(What you are asked to do): Once you have located the line containing "- each addition" in the material below, return it exactly along with each line after it through the line containing "### Why was the prediction wrong?".

=== Begin Enclosure ===

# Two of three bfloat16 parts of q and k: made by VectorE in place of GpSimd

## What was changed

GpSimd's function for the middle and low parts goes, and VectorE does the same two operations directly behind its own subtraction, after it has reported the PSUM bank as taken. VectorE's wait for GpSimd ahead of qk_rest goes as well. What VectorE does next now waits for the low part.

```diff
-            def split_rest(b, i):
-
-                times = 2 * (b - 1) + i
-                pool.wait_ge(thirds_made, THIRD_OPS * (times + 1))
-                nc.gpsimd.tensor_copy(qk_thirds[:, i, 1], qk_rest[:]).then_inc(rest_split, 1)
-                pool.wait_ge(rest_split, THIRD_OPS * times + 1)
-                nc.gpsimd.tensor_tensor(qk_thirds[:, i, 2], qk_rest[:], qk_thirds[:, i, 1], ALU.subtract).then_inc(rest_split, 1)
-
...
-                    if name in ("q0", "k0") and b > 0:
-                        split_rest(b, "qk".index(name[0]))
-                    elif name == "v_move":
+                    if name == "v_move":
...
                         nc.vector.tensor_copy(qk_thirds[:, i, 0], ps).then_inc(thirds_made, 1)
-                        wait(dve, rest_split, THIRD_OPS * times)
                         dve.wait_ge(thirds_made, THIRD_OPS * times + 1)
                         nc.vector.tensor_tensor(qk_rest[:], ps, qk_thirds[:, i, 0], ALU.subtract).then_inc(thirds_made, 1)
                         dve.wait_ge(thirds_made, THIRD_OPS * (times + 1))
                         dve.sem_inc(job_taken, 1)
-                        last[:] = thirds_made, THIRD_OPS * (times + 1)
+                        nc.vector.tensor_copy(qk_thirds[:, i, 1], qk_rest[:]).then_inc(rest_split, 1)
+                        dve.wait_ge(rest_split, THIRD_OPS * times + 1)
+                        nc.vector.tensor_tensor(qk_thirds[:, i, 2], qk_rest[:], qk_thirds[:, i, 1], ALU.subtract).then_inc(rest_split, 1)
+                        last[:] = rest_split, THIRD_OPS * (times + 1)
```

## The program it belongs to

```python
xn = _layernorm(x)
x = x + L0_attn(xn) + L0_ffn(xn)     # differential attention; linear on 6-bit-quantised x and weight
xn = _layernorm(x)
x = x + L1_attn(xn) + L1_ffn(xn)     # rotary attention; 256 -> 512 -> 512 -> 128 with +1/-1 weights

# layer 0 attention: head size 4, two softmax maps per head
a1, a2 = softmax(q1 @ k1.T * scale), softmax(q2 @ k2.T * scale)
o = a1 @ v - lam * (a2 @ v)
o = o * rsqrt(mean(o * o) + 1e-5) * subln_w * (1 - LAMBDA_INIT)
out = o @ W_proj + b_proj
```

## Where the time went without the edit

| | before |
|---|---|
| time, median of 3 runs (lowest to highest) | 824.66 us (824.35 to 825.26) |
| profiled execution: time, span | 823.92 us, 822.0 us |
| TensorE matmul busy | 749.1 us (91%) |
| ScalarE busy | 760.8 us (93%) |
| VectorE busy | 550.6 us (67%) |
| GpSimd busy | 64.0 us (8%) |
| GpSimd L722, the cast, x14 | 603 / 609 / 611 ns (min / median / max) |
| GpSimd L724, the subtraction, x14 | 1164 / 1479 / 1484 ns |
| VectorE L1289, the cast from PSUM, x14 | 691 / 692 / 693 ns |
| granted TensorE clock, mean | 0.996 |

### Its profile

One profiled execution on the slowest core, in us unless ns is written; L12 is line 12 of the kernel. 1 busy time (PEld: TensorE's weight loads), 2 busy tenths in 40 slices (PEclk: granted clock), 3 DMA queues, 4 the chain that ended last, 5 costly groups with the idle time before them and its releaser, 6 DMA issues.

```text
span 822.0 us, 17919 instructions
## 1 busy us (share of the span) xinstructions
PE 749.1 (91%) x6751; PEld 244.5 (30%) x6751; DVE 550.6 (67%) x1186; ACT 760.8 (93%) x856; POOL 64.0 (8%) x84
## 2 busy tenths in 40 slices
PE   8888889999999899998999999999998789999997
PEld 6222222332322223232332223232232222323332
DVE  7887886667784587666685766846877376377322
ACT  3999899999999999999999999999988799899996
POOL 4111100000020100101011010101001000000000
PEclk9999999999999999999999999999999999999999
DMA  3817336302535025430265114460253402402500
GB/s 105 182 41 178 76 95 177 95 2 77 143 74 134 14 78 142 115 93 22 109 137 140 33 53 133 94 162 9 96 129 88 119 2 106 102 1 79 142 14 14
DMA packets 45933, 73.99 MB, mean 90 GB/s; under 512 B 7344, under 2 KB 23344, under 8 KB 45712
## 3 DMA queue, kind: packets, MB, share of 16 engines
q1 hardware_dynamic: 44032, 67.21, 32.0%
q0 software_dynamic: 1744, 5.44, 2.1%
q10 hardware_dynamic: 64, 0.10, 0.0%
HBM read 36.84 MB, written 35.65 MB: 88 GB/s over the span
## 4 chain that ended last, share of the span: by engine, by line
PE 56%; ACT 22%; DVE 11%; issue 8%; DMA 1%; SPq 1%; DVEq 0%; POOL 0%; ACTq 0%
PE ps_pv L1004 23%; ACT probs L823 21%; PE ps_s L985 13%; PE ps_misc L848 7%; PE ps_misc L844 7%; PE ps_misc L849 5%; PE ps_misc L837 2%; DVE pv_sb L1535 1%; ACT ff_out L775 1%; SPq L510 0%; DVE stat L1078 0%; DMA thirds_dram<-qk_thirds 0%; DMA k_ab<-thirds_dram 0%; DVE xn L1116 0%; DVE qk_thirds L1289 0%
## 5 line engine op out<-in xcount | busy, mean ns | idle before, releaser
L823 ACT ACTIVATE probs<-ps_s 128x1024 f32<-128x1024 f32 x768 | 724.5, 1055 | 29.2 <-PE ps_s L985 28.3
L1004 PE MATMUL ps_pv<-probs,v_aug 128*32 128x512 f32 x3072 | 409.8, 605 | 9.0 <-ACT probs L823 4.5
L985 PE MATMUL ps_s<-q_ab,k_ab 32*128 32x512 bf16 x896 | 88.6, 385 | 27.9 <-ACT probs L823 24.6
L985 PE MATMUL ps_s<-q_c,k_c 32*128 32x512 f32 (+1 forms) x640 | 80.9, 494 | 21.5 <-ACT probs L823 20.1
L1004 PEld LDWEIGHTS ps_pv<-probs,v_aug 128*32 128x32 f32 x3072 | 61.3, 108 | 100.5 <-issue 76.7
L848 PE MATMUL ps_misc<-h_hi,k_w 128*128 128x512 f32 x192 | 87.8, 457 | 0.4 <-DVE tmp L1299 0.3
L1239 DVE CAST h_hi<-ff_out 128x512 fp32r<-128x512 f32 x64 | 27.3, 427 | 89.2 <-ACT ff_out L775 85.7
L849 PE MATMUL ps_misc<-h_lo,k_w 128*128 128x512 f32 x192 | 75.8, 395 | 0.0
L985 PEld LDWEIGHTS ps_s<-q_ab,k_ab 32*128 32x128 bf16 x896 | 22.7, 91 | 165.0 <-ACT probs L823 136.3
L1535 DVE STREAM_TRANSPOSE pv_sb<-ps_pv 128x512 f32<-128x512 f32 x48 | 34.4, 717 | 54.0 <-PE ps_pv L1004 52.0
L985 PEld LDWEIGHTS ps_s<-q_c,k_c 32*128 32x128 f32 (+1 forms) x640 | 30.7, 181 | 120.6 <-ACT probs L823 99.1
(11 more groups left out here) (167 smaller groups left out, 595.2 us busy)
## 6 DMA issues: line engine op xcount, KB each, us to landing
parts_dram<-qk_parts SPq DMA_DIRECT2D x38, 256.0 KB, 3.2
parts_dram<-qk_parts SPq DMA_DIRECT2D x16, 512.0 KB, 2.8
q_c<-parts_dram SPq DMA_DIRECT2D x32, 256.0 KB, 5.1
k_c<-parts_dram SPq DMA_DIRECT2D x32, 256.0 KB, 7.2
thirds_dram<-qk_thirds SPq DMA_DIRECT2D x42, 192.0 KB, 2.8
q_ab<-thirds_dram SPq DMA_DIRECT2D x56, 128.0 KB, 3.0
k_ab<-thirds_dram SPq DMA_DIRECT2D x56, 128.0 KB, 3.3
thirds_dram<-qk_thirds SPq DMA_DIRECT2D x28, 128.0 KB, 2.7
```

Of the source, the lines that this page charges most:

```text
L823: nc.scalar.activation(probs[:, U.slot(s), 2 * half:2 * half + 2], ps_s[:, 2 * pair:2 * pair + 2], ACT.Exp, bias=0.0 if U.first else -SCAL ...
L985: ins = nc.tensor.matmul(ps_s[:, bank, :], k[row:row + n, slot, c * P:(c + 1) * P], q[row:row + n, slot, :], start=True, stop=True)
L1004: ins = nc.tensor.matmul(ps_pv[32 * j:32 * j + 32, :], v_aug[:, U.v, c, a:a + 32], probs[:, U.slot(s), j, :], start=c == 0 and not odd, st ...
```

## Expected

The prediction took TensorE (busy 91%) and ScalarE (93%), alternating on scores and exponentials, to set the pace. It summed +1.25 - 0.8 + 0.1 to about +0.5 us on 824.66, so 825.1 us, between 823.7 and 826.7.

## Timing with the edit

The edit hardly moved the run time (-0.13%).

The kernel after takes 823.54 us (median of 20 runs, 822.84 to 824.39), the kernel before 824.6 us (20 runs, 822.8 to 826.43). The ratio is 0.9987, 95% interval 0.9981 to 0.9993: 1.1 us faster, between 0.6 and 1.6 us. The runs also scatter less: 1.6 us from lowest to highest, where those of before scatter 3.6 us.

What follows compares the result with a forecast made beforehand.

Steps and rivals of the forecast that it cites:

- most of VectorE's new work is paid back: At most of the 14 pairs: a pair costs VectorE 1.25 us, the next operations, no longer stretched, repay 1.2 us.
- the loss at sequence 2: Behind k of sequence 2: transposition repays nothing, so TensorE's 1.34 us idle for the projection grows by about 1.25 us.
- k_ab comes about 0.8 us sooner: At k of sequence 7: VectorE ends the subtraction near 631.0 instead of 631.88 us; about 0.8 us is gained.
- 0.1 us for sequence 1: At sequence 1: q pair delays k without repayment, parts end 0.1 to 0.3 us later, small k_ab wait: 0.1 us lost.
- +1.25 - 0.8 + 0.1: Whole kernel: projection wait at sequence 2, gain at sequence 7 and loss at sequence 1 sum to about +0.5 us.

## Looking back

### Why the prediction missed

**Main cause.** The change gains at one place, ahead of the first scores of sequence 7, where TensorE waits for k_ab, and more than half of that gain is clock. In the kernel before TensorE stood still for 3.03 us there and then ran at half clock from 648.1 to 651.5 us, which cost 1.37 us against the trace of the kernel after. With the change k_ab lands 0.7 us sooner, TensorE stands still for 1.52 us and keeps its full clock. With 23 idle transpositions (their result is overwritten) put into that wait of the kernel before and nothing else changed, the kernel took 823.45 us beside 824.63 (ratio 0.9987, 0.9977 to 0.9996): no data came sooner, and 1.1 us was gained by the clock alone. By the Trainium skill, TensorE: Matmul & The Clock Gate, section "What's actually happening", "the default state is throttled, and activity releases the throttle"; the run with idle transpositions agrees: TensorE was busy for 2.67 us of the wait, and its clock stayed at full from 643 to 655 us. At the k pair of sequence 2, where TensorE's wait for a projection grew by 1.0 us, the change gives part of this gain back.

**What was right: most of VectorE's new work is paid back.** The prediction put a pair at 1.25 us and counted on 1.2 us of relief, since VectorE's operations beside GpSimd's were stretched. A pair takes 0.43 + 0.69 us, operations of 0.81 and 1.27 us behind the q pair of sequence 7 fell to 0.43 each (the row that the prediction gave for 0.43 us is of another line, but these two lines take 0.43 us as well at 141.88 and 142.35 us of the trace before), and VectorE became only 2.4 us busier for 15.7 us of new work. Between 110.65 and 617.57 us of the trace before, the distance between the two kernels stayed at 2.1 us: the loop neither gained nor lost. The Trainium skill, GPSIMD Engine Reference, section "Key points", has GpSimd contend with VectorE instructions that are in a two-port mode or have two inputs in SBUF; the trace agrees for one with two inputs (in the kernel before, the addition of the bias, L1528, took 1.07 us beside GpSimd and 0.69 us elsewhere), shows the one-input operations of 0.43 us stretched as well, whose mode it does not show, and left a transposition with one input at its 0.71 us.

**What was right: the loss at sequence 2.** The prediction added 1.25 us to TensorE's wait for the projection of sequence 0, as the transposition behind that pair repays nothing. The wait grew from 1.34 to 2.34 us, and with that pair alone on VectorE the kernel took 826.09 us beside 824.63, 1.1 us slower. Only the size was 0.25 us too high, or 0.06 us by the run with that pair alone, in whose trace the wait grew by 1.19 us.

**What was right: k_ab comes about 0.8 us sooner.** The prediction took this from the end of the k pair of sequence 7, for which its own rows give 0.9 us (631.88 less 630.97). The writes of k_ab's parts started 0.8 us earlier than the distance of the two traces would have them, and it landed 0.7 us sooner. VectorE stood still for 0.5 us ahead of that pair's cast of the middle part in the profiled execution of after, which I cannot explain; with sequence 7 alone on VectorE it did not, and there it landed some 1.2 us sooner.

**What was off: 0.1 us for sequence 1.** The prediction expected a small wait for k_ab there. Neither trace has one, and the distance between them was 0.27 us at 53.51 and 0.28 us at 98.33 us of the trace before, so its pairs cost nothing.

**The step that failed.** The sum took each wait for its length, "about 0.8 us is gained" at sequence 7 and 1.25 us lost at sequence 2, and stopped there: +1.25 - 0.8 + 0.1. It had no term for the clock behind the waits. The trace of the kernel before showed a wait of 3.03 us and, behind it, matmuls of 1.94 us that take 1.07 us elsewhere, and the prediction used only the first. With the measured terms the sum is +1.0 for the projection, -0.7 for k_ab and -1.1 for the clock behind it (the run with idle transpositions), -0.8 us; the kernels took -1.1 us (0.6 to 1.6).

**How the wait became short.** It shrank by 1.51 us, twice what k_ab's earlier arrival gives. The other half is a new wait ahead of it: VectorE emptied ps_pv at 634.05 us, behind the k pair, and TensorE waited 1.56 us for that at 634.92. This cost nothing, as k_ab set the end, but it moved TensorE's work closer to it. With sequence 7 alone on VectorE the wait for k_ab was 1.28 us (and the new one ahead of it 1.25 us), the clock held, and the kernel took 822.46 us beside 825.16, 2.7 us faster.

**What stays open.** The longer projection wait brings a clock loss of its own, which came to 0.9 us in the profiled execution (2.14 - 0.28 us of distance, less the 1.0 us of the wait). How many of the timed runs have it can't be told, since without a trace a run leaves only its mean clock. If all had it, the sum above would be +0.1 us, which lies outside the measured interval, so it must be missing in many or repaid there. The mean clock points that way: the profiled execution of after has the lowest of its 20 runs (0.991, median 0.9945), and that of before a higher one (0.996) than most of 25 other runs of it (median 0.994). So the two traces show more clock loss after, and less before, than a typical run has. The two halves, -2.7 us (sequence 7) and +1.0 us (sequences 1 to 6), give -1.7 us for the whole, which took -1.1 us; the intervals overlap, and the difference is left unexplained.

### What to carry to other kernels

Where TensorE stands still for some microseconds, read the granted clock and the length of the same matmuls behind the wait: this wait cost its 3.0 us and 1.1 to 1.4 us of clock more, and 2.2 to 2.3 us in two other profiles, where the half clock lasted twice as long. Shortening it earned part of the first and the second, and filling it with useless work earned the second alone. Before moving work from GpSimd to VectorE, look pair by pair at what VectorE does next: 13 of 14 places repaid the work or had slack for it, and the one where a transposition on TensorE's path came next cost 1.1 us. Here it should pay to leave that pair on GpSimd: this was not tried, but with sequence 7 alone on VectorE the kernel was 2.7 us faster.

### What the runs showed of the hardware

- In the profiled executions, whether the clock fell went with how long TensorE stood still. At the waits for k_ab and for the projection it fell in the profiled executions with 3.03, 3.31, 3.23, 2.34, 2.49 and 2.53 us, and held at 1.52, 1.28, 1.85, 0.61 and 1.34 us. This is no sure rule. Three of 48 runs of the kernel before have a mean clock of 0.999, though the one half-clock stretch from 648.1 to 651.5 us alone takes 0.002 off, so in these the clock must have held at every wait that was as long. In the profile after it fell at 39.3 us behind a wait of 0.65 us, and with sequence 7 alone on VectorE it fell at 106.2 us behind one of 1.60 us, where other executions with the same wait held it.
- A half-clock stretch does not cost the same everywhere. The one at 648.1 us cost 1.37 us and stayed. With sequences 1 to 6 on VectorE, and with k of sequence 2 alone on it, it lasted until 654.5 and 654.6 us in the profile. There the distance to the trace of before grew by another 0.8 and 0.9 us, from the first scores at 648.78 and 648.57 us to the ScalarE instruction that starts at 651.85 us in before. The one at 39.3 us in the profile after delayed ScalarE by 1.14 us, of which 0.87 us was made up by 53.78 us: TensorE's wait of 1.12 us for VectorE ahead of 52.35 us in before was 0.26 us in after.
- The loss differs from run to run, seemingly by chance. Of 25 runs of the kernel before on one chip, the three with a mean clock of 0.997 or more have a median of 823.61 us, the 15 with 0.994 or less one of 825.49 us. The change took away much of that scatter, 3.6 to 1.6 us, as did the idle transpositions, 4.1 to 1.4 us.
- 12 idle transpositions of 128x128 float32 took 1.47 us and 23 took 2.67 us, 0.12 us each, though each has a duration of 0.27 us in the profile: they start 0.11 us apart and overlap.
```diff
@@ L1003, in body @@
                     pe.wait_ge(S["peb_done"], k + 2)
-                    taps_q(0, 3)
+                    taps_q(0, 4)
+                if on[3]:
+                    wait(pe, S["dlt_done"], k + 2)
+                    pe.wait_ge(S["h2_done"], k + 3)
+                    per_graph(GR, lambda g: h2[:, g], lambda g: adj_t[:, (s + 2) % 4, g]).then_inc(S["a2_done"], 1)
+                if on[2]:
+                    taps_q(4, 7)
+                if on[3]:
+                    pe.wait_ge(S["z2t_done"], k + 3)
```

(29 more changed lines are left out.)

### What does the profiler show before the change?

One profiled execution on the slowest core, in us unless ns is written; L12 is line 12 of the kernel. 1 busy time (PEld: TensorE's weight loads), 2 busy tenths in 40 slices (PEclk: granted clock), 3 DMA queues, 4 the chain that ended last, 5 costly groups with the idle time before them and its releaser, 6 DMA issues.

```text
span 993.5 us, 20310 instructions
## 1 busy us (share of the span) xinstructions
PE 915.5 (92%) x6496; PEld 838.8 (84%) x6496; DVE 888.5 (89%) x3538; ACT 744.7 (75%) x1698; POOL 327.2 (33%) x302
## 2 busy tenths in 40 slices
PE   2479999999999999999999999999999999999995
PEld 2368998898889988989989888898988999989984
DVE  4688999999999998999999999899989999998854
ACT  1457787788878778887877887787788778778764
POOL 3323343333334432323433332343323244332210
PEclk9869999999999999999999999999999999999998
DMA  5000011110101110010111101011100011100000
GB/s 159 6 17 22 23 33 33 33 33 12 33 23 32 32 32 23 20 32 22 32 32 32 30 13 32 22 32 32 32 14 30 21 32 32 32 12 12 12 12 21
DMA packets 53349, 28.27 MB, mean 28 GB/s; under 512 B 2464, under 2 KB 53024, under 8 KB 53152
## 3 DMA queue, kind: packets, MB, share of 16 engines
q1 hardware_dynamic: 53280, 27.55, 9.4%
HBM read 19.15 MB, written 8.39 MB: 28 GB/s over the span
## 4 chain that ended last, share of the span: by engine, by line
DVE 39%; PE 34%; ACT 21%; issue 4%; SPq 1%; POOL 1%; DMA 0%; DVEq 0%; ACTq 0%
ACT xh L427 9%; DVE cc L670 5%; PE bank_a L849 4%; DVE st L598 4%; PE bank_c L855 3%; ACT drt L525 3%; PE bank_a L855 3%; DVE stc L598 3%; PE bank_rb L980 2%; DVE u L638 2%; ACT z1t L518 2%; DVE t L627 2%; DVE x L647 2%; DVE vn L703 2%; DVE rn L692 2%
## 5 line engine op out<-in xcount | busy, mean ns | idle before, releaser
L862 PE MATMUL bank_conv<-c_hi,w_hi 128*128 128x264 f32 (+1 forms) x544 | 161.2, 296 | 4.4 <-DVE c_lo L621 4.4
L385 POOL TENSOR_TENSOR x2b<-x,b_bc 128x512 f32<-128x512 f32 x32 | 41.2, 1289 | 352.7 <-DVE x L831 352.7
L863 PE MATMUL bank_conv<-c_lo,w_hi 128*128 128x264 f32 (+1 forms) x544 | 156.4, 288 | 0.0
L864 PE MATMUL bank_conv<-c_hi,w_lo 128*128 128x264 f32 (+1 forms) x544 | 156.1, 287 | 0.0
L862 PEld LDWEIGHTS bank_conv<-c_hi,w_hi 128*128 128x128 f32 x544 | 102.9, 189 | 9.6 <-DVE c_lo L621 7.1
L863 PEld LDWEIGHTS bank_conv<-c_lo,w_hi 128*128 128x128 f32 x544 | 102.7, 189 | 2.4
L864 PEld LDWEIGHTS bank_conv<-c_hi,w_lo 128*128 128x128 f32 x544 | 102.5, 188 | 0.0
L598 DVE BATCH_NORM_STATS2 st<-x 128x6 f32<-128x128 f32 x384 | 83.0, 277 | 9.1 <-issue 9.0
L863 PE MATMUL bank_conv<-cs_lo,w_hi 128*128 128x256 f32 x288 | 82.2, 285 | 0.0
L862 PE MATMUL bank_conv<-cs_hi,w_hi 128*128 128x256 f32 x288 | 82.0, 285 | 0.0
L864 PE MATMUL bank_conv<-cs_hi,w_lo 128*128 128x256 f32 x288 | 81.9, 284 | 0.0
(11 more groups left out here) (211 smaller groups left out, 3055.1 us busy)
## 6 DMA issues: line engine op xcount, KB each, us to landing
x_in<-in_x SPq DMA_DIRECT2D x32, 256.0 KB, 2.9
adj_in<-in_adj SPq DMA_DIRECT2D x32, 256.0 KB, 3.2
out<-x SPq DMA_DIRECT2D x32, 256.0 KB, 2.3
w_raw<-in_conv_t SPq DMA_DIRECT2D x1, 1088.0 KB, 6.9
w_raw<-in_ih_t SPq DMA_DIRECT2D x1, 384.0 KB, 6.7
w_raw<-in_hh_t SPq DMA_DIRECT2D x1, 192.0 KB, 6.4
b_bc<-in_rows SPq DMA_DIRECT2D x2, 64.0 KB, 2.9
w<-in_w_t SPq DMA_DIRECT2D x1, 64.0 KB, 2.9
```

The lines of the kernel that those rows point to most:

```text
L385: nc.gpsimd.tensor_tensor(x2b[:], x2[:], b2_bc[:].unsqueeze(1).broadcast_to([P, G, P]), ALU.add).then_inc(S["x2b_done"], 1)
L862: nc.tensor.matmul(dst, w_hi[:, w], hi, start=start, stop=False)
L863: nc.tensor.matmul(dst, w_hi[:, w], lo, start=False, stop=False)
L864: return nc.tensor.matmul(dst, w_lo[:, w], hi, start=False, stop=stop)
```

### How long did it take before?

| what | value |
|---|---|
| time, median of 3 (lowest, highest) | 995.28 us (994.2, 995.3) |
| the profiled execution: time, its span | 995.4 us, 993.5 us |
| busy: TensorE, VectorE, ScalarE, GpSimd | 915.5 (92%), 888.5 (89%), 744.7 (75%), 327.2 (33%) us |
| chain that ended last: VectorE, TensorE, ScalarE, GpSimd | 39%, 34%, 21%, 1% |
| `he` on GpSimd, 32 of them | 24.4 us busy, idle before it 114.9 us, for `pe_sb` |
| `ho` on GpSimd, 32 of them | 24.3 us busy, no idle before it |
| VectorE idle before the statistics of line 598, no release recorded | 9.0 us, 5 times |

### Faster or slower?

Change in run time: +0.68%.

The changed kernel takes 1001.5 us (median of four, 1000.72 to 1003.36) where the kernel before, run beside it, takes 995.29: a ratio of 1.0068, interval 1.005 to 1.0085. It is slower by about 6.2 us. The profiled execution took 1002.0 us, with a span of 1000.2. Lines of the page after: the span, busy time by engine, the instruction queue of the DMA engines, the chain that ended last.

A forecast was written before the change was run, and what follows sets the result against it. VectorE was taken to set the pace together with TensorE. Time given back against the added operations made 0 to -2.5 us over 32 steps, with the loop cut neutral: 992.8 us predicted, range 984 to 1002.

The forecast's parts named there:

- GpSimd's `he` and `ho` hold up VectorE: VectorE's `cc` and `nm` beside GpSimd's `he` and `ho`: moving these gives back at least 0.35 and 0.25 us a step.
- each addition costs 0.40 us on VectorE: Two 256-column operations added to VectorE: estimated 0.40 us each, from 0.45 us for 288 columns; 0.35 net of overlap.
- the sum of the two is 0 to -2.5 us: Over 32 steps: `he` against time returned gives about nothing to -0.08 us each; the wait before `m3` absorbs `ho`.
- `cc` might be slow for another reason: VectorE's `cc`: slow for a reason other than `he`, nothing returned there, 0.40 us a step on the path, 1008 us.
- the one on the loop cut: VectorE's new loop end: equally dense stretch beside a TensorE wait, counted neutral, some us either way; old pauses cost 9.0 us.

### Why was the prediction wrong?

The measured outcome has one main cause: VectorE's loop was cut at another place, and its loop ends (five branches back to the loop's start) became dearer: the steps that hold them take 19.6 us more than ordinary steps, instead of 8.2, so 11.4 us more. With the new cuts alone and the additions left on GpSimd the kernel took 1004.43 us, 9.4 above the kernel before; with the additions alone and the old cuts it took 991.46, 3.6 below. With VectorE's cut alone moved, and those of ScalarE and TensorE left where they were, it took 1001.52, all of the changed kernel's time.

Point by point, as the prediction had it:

=== End Enclosure ===

(Answer space):
- each addition costs 0.40 us on VectorE: Two 256-column operations added to VectorE: estimated 0.40 us each, from 0.45 us for 288 columns; 0.35 net of overlap.
- the sum of the two is 0 to -2.5 us: Over 32 steps: `he` against time returned gives about nothing to -0.08 us each; the wait before `m3` absorbs `ho`.
- `cc` might be slow for another reason: VectorE's `cc`: slow for a reason other than `he`, nothing returned there, 0.40 us a step on the path, 1008 us.
- the one on the loop cut: VectorE's new loop end: equally dense stretch beside a TensorE wait, counted neutral, some us either way; old pauses cost 9.0 us.

### Why was the prediction wrong?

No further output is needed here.